I've been going through the Advent of Code, and it's been pretty straight forward day to day. I got to day 15, and it took me a little bit to think of how to get an array of 4 digits that also adds up to 100. After some thought, I then gave into the easy, brute force solution. There was a previous puzzle for "incrementing" a password and I thought I could solve this one the same way.

In other words, I'd start with [0,0,0,0] and always increment the right-most digit (array with index = len(array)-1) and when it hit 100, it would increment the digit at position len(array)-2 and reset the current one back to 0. This would take F@#%inG FOREVER. But it would loop through all possible combinations. Before calculating the "cookie recipe" based on the array, I would first check if they added up to 100, if not I would just increment until it did add up to 100. One quick brilliant optimization I made was to start with the initial array of [0,0,0,99] :) (I kid on the brilliance of it... it saved 99 iterations in what could be a hundred million).

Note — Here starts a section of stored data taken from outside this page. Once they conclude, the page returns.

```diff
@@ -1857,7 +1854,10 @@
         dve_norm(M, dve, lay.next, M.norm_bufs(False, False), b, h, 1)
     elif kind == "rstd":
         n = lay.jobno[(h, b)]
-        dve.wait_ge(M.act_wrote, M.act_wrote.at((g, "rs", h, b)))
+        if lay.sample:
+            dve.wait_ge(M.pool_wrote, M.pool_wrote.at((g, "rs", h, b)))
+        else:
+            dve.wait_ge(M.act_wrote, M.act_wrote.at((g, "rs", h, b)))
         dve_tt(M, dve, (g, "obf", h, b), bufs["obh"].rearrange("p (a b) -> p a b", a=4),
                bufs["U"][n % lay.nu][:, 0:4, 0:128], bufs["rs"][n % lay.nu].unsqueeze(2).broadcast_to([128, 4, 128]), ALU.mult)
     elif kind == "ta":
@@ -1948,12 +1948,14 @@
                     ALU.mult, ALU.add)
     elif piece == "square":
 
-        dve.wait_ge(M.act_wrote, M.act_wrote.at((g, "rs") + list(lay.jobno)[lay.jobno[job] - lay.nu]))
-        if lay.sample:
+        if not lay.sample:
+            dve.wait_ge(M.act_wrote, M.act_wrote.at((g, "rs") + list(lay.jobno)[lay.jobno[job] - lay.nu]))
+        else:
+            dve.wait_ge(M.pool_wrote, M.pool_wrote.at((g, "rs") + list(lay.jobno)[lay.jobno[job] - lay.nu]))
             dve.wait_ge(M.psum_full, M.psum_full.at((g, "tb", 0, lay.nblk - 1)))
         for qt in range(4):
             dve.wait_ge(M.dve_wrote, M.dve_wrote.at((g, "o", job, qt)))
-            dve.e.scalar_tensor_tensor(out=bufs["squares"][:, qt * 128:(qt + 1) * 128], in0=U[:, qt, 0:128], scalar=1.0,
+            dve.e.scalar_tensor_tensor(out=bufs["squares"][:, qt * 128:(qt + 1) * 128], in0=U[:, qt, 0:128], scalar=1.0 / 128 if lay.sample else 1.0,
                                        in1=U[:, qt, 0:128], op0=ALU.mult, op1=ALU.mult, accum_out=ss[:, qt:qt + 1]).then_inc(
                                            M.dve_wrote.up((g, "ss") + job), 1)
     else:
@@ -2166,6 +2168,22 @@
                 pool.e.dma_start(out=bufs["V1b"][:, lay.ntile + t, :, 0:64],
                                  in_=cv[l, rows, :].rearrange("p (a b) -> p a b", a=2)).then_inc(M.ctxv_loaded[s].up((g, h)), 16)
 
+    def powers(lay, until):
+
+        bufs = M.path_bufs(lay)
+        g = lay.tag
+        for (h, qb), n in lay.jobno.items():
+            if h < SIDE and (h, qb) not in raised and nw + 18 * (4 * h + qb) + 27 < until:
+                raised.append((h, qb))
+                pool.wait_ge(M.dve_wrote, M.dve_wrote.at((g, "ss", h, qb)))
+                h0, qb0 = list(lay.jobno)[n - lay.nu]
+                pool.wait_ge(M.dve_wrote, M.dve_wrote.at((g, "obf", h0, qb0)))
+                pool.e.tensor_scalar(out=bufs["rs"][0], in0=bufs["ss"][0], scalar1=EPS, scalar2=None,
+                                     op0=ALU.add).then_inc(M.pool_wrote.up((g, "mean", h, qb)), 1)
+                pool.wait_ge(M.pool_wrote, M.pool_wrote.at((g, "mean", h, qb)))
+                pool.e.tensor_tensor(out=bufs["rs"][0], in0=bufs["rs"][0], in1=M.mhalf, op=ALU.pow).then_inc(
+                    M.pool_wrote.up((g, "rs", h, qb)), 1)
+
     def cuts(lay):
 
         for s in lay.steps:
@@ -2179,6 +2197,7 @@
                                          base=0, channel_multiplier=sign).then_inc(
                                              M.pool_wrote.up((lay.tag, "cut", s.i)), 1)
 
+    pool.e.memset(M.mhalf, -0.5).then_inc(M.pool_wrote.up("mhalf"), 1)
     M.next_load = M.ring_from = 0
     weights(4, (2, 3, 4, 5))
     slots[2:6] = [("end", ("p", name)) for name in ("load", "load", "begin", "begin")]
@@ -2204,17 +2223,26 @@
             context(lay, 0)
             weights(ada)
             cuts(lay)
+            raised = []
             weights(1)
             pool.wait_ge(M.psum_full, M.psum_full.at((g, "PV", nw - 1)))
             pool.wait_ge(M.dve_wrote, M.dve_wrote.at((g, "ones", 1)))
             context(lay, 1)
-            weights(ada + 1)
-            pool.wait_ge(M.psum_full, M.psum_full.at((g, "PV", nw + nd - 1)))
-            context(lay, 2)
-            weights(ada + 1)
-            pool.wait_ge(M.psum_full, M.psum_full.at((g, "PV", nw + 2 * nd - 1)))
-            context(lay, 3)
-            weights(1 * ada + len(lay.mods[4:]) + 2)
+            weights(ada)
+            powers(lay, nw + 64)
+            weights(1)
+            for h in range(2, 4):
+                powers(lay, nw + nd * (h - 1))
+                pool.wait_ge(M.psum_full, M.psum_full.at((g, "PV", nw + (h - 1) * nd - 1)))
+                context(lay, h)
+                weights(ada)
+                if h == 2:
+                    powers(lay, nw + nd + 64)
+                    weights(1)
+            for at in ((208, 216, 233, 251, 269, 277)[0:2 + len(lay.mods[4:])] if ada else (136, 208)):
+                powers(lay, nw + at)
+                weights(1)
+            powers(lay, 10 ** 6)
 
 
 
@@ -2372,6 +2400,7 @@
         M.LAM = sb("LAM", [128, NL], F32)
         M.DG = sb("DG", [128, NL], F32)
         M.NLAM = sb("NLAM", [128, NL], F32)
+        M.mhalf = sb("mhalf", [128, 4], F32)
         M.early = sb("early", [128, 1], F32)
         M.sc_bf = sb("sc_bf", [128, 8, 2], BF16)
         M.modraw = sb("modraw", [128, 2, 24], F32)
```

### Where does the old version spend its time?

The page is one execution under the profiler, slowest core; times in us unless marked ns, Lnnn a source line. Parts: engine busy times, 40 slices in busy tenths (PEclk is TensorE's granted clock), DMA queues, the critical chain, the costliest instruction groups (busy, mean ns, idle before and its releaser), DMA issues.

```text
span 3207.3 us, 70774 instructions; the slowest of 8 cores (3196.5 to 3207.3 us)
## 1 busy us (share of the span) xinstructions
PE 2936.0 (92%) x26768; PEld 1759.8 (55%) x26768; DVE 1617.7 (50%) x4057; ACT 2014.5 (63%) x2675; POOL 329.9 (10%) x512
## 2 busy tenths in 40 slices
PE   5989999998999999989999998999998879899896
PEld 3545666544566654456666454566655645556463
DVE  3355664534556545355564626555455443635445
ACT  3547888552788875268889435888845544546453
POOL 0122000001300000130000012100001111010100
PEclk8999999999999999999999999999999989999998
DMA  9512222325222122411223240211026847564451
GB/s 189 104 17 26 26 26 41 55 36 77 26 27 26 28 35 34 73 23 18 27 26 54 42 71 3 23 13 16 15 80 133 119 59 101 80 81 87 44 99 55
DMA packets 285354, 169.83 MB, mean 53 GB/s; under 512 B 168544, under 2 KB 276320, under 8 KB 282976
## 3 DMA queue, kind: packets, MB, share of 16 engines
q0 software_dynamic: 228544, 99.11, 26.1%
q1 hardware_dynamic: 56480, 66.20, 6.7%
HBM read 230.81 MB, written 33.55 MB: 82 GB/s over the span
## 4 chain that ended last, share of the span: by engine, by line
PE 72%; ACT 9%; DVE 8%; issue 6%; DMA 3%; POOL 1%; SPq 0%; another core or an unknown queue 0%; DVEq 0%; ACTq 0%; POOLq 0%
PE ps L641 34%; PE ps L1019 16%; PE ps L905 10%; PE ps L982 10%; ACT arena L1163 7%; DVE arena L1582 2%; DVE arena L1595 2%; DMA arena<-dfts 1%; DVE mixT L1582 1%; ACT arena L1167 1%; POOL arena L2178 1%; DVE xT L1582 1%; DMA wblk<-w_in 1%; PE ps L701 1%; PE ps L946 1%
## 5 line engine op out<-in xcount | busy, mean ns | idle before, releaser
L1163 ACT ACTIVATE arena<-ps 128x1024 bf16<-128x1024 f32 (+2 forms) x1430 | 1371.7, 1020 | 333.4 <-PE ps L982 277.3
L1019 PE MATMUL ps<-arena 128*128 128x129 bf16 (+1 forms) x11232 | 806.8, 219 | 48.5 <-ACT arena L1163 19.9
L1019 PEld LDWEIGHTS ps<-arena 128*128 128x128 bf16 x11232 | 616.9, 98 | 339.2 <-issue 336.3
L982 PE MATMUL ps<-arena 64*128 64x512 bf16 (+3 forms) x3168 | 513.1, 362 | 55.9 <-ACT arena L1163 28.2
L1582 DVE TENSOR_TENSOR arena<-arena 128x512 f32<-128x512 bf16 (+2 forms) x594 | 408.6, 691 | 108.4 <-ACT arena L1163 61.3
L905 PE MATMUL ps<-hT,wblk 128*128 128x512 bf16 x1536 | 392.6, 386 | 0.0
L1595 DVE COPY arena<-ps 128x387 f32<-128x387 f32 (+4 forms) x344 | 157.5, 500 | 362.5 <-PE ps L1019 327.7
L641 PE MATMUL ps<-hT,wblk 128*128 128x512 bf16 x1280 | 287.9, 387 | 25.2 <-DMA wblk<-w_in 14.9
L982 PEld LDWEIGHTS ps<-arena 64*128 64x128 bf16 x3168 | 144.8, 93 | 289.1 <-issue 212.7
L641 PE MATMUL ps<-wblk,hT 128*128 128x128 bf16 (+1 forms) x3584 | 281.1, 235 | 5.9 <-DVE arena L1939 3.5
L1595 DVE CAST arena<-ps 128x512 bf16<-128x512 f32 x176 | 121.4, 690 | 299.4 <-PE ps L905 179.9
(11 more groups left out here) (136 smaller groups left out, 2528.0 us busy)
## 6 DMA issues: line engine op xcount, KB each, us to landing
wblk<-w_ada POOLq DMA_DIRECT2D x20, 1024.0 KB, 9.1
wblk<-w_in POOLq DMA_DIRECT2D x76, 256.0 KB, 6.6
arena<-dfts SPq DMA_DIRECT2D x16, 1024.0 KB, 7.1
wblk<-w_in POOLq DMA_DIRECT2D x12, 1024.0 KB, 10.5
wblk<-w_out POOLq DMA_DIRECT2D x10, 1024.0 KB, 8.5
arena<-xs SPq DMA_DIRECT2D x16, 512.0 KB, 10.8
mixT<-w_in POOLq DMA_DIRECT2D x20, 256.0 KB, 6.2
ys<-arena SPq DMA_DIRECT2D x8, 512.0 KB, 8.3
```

So then I thought again about it. There were two other previous puzzles where you could brute force the solution by first getting all possible permutations of the elements, and looping over all permutations, applying the logic, and sorting them to tell you the highest / lowest combined value. I thought, this seems similar in a way to that, moreso than it did to the password incrementing.

So you'd start with inserting 100 into a blank array, then recursively call a method that would give you permutations of the remaining value, in this case would be 0. So in the end it would return [100,0,0,0]

If I inserted 50 into the array first, it would then give me permutations of the remaining 50.

So, [50,25,25,0], [50,25,0,25], [50,26,0,24] etc, all the way to [50,0,0,50], [50,50,0,0], [50,0,50,0]. Totally exhaustive but also, 100% correct and I never have to check if the sum of the array adds up to 100, because it's *guaranteed to*! :)

Here's that method in Go

`func Perms(total, num int) [][]int {`

ret := [][]int{}

if num == 2 {

for i := 0; i < total/2 + 1; i++ {

ret = append(ret, []int{ total-i, i })

if i != total - i {

ret = append(ret, []int{ i, total-i })

}

}

} else {

for i := 0; i <= total; i++ {

perms := Perms(total-i, num-1)

for _, p := range perms {

q := append([]int{ i }, p...)

ret = append(ret, q)

}

}

}

return ret

}

`perms := Perms(5, 3)`

fmt.Println(perms)

`And the output`

`[[0 5 0] [0 0 5] [0 4 1] [0 1 4] [0 3 2] [0 2 3] [1 4 0] [1 0 4] [1 3 1] [1 1 3]`

[1 2 2] [2 3 0] [2 0 3] [2 2 1] [2 1 2] [3 2 0] [3 0 2] [3 1 1] [4 1 0] [4 0 1]

[5 0 0]]

YES!!! I thought about that one for a while. I knew there had to be a way to do it :)

More importantly, for the Perms(100,4) input in the puzzle, it returns only 176,851 possible permutations, and my original brute force method could have looped 100,000,000 (one hundred million) times!! Quite the improvement.